Comment by nullc

6 years ago

> but the real minimum is simply log2(M)

The minimum entropy to code such a thing is log2(MN choose N)/N bits per element.

log2(eM) is just an approximation when N is large.

You cannot code with N uniform choices out of MN options with less than log2(MN choose N) bits on average, by the pigeonhole principle.

> the unary terminator alone

The terminator carries information. If M is chosen well the terminator carries almost one bit of information.

The minimum for approximate membership testers is log2((M choose N)/(N + fp_rate * (M - N) choose N))/N, assuming M >> N. The asymptotic is log2(1/fp_rate). For simplicity's sake below I pretend we're dealing with a set of 1, and so 1/fp_rate = M.
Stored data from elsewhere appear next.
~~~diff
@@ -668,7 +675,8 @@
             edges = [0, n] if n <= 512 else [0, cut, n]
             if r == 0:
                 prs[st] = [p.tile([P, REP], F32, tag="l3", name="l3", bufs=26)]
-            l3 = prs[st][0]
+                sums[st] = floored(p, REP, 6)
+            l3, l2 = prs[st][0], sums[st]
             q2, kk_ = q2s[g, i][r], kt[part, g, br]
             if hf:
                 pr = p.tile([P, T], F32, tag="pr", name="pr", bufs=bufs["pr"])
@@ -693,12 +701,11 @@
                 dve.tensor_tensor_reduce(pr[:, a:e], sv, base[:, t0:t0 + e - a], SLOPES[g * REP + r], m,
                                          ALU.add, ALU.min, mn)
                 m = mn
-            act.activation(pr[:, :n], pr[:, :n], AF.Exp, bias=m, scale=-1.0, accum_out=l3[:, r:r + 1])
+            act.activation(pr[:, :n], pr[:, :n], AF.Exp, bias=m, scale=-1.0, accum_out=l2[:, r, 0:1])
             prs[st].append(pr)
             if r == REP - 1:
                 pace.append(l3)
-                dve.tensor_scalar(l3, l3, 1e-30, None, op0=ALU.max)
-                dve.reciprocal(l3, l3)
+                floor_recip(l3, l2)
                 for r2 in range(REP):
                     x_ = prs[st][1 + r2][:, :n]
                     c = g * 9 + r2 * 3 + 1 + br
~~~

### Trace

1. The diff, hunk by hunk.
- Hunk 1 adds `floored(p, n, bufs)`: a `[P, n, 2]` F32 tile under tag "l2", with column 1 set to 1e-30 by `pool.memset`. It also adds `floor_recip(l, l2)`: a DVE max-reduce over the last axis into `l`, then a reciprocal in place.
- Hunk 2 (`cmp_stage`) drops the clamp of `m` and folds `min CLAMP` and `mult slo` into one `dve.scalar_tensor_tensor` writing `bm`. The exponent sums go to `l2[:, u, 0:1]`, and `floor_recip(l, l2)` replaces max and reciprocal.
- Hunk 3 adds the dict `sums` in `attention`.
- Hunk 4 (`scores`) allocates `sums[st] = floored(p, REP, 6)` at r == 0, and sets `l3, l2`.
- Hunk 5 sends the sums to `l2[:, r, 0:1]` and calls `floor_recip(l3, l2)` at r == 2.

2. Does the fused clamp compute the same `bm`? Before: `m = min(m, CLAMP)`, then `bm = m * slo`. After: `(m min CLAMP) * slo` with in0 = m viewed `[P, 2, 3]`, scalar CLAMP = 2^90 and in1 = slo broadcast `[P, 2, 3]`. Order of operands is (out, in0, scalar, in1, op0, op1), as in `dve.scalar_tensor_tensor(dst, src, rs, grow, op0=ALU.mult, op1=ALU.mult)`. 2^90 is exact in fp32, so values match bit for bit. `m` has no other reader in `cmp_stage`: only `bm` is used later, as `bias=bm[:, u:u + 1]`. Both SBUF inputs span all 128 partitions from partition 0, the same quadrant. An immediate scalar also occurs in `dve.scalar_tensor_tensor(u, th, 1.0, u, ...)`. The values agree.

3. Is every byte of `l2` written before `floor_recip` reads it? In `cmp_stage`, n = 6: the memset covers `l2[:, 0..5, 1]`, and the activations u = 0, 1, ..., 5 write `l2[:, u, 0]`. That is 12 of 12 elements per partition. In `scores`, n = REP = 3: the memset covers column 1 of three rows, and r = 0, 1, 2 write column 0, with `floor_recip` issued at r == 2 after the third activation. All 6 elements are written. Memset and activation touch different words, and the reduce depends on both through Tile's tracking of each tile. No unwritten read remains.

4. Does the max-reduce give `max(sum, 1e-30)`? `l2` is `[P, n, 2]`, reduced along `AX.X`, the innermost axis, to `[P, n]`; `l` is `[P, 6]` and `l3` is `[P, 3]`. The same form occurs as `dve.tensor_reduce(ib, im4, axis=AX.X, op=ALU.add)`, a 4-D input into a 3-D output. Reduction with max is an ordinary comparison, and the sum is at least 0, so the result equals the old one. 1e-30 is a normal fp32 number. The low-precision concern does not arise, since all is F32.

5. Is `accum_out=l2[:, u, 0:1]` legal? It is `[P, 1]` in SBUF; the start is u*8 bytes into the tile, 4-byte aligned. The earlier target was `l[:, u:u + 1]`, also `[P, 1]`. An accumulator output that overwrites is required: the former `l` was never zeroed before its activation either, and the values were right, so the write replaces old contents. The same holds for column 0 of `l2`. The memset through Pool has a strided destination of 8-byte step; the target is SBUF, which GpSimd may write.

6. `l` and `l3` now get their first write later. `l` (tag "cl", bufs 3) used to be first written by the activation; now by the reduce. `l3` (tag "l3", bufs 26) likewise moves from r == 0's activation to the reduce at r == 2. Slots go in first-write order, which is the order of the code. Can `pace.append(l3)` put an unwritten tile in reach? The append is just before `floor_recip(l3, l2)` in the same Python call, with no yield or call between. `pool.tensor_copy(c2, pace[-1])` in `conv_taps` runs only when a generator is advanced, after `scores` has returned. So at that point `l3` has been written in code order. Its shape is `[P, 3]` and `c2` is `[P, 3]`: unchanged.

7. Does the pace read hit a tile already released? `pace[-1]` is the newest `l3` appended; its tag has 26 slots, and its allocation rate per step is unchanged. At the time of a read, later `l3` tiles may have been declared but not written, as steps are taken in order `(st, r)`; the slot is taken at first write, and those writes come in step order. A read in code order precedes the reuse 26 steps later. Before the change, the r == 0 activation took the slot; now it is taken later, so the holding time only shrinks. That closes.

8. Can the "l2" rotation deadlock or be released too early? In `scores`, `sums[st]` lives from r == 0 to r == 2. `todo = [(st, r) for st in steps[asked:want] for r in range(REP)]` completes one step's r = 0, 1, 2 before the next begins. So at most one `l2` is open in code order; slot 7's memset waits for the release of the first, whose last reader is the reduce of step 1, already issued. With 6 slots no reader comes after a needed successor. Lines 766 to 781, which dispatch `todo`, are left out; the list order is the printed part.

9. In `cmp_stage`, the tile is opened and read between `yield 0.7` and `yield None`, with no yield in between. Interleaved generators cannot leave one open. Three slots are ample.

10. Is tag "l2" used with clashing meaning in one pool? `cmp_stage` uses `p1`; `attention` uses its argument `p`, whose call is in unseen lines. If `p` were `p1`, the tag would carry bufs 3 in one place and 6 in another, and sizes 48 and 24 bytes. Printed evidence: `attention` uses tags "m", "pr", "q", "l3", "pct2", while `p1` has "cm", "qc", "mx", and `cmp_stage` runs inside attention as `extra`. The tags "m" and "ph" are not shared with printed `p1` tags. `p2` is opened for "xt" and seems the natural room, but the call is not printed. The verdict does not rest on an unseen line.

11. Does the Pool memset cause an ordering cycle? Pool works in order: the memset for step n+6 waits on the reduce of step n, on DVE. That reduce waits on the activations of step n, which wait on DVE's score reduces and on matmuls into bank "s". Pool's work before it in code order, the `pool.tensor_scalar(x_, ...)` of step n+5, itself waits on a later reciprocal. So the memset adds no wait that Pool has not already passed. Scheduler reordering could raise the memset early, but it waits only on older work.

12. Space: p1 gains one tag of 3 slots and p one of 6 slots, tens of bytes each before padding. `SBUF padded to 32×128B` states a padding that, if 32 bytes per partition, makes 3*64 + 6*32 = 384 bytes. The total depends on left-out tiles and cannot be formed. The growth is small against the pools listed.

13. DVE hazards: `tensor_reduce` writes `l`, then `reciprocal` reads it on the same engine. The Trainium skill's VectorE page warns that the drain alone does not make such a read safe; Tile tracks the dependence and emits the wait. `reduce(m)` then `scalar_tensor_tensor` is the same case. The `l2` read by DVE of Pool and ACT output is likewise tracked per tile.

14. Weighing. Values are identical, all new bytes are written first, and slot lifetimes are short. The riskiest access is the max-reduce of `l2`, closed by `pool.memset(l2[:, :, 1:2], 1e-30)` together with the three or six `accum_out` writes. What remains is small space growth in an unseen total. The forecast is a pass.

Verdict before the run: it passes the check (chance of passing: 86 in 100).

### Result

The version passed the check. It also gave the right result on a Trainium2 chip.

I thought you had this in mind in the first paragraph with "1 / log(2) (around 1.44) times more compact than Bloom filters". However using your definition of the minimum, for practical purposes it isn't possible to be anywhere near 1.44 times more compact than Bloom filters.

Using your example of M=2^20, log2(M) log2(e) / log2(eM) = 1.34. Personally I've never spent more than 45 bits per item on such structures, but even at 64 bits log2(eM) only reaches 1.41.

The oft-cited 1.44x Bloom filter tax is simply taken from its per-item cost of log2(M) log2(e), absent the information-theoretic minimum of log2(M), leaving just the log2(e) multiplier.

  • I think I was caught up thinking the discussion was all about the efficiency of the GCS coding for the underlying bit-set; which it is indeed indeed nearly optimal for (but only for some parameters, which don't happen to be where the fp rate is 1/2^k, which unfortunately is the case usually considered in papers!). Sorry about that.

    The bloom cost 1.44 times the lower bound. The difference between an optimally coded bitset and the asymptotic lower bound is an additive 1.44 bits per element. This is a pretty big difference!